XDEEP-MSI: Explainable Bias-Rejecting Microsatellite Instability Deep
Learning System In Colorectal Cancer
- URL: http://arxiv.org/abs/2110.15350v1
- Date: Thu, 28 Oct 2021 17:58:01 GMT
- Title: XDEEP-MSI: Explainable Bias-Rejecting Microsatellite Instability Deep
Learning System In Colorectal Cancer
- Authors: Aurelia Bustos (1), Artemio Pay\'a (2 and 3), Andres Torrubia (1),
Rodrigo Jover (2 and 3), Xavier Llor (4), Xavier Bessa (5), Antoni Castells
(6), Cristina Alenda (2 and 3) ((1) AI Cancer Research Unit Medbravo, (2)
Alicante University General Hospital, Spain, (3) Alicante Institute for
Health and Biomedical Research ISABIAL, (4) Department of Medicine and Cancer
Center at Yale University, Connecticut, (5) Hospital del Mar Medical Research
Institute IMIM, Barcelona, Spain, (6) Hospital Cl\'inic University of
Barcelona IDIBAPS CIBERehd, Spain)
- Abstract summary: We present a system for the prediction of microsatellite instability (MSI) from H&E images of colorectal cancer using deep learning (DL) techniques customized for tissue microarrays (TMAs)

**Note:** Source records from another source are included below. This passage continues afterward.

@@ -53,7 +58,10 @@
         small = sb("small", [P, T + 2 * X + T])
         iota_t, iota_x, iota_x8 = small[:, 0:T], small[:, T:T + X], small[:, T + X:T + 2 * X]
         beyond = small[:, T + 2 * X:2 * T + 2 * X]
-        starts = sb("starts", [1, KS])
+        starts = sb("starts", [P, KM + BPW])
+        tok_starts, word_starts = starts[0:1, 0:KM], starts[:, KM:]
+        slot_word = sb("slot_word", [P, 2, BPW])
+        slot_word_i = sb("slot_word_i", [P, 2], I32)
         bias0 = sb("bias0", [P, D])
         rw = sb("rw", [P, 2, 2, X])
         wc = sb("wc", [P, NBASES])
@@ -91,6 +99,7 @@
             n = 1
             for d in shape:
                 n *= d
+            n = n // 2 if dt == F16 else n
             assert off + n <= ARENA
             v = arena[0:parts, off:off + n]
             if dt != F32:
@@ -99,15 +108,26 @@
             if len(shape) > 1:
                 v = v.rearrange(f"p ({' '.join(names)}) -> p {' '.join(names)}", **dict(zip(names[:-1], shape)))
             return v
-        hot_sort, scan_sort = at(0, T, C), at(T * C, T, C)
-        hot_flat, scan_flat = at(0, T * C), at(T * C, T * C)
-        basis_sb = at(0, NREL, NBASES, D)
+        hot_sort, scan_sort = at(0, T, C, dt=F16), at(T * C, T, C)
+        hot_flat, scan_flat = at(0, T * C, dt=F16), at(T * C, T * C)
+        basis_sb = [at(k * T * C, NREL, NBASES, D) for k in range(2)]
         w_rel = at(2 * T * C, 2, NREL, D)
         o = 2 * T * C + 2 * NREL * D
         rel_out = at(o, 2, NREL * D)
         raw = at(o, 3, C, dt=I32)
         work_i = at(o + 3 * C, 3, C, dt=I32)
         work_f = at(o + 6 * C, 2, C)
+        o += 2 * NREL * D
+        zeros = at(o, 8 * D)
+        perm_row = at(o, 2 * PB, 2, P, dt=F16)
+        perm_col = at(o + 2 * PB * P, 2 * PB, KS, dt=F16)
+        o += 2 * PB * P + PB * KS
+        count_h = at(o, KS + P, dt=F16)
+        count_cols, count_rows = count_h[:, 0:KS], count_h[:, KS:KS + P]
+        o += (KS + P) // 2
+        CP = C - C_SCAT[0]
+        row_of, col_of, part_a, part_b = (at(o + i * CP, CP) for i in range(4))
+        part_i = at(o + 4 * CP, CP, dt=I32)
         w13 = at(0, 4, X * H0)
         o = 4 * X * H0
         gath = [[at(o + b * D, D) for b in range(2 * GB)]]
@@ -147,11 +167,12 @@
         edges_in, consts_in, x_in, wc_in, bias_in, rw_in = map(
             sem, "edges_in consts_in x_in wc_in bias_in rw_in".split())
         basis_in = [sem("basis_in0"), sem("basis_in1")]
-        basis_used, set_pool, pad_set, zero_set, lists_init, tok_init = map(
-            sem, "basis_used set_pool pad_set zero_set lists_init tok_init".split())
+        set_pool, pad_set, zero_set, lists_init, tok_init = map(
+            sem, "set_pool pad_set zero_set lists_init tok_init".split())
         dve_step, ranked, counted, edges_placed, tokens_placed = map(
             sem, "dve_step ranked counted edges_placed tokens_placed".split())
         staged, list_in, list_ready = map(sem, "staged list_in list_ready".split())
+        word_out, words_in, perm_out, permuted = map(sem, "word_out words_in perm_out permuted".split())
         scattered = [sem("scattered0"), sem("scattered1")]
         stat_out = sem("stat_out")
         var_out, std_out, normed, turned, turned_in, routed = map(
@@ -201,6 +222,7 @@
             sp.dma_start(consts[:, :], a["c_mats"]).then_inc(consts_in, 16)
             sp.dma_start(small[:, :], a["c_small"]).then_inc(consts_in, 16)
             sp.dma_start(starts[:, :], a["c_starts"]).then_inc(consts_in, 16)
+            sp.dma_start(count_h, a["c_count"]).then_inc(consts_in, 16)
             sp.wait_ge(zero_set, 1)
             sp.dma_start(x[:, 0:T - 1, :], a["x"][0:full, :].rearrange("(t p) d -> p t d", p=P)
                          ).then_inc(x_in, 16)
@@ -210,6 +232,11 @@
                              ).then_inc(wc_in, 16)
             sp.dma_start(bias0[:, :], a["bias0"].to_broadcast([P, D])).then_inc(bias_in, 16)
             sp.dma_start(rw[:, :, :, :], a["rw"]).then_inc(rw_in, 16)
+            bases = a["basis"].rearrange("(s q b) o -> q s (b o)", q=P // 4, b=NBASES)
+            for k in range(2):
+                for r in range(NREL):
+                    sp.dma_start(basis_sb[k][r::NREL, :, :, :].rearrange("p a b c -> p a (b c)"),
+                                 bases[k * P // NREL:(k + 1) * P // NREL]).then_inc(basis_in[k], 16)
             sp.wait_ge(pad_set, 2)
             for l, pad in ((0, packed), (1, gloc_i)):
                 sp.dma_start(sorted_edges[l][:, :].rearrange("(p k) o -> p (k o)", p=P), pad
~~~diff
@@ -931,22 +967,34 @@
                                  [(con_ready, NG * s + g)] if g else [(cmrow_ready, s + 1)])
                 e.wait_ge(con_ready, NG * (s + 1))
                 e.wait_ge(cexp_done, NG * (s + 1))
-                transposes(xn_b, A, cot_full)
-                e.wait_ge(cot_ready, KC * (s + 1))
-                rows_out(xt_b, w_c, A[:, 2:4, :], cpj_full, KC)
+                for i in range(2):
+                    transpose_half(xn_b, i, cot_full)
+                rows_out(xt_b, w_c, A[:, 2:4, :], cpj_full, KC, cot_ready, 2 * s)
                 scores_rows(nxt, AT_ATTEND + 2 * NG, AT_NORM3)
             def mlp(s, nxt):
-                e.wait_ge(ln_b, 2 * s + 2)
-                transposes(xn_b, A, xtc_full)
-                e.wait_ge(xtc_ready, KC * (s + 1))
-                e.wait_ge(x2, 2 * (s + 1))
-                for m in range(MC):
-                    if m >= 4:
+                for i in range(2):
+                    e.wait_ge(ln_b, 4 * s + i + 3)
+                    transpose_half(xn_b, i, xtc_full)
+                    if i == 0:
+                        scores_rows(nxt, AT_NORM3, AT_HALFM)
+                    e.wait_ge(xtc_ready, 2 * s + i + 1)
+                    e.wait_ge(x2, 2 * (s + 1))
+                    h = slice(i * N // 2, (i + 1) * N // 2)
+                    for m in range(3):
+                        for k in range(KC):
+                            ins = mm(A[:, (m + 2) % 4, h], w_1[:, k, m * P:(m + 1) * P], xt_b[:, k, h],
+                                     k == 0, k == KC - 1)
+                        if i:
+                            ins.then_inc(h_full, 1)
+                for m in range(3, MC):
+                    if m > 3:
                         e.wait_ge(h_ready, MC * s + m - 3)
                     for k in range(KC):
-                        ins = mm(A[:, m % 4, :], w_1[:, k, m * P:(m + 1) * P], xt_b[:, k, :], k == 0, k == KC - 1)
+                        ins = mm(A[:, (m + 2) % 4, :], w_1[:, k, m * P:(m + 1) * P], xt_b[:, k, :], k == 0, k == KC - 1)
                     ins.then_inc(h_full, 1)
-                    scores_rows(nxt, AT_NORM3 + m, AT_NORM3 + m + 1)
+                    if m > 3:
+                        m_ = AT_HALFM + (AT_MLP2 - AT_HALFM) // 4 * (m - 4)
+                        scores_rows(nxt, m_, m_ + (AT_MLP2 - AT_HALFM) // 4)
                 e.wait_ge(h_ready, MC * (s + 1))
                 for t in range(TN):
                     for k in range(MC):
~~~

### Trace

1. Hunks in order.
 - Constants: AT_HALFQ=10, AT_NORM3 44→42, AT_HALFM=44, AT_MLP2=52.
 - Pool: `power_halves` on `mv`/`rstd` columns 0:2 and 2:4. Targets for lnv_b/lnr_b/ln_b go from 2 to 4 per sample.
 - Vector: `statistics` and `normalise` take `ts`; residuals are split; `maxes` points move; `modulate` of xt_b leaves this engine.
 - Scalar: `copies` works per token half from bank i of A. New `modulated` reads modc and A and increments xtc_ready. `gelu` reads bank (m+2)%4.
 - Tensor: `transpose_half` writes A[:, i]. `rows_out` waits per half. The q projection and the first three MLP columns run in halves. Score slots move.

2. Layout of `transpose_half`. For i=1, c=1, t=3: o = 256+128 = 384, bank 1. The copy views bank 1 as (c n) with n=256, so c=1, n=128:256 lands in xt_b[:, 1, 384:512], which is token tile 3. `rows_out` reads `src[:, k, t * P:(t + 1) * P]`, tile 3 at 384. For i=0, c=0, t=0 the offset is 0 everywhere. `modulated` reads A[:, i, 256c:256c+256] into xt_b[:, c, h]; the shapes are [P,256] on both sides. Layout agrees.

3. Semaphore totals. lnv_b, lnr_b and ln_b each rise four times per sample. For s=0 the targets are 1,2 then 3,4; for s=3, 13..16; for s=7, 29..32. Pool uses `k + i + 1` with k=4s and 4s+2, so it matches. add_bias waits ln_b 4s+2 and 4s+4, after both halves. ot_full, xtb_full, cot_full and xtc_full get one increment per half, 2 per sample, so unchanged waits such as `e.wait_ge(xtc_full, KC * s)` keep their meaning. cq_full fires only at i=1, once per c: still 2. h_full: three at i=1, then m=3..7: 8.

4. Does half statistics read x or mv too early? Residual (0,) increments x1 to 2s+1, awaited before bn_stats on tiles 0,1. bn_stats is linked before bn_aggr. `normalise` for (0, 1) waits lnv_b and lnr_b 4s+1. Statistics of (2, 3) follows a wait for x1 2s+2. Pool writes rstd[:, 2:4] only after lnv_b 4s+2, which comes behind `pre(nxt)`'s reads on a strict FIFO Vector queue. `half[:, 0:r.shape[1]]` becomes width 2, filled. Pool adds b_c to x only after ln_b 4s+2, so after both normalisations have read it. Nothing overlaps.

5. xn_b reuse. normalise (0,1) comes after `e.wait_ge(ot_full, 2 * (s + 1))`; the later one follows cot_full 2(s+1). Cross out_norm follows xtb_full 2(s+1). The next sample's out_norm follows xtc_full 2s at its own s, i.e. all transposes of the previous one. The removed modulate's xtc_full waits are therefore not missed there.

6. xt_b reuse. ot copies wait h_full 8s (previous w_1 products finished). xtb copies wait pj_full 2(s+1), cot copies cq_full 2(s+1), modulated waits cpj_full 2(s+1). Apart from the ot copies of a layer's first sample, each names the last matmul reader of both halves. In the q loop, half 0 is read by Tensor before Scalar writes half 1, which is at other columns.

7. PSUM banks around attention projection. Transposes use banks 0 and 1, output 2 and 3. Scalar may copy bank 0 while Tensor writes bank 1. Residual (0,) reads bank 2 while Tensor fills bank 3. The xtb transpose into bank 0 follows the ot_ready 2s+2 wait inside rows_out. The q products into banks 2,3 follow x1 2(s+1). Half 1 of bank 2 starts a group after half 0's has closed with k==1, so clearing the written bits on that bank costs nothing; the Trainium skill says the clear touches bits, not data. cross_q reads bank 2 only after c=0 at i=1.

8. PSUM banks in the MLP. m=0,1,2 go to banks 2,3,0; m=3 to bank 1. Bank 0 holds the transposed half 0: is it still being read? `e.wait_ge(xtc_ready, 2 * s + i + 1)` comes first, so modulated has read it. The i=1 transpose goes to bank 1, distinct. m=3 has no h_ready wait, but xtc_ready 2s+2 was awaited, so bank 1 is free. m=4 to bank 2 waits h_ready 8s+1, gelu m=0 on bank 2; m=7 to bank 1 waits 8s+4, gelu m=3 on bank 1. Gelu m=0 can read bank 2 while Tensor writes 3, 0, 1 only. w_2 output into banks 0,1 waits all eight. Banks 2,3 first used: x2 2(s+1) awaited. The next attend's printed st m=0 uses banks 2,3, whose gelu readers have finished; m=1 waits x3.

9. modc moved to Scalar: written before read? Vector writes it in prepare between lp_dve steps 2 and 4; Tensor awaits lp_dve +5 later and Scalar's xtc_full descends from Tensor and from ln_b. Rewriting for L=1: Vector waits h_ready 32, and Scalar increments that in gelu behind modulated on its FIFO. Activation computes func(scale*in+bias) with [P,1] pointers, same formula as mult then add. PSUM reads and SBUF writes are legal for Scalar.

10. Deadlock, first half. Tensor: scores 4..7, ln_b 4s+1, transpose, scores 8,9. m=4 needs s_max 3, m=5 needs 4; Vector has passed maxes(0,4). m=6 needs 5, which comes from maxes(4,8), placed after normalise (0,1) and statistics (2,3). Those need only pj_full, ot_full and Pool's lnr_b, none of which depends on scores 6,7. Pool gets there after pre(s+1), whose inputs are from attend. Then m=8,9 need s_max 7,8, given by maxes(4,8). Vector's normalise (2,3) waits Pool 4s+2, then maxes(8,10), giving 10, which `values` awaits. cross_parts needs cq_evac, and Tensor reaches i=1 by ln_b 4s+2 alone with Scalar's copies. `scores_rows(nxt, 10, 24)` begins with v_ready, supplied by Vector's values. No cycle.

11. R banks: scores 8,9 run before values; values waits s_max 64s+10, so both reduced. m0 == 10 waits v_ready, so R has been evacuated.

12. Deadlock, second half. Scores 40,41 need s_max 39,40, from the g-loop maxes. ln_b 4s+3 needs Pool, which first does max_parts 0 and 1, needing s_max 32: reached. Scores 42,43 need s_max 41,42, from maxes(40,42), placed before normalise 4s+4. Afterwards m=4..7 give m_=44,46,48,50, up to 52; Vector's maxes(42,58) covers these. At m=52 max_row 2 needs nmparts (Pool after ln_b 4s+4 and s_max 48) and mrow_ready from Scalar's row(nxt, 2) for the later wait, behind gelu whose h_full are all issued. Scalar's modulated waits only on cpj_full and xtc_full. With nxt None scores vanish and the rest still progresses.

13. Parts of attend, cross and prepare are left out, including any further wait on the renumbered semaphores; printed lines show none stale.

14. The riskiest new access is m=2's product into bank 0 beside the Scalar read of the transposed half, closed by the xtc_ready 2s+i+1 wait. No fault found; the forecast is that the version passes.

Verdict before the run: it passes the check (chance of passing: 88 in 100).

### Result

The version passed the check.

The system incorporates an end-to-end image preprocessing module that produces tiles at multiple magnifications in the regions of interest as guided by a tissue module, and a multiple-bias rejecting module.
- Score: 0.0
- License: http://creativecommons.org/licenses/by/4.0/
- Abstract: We present a system for the prediction of microsatellite instability (MSI)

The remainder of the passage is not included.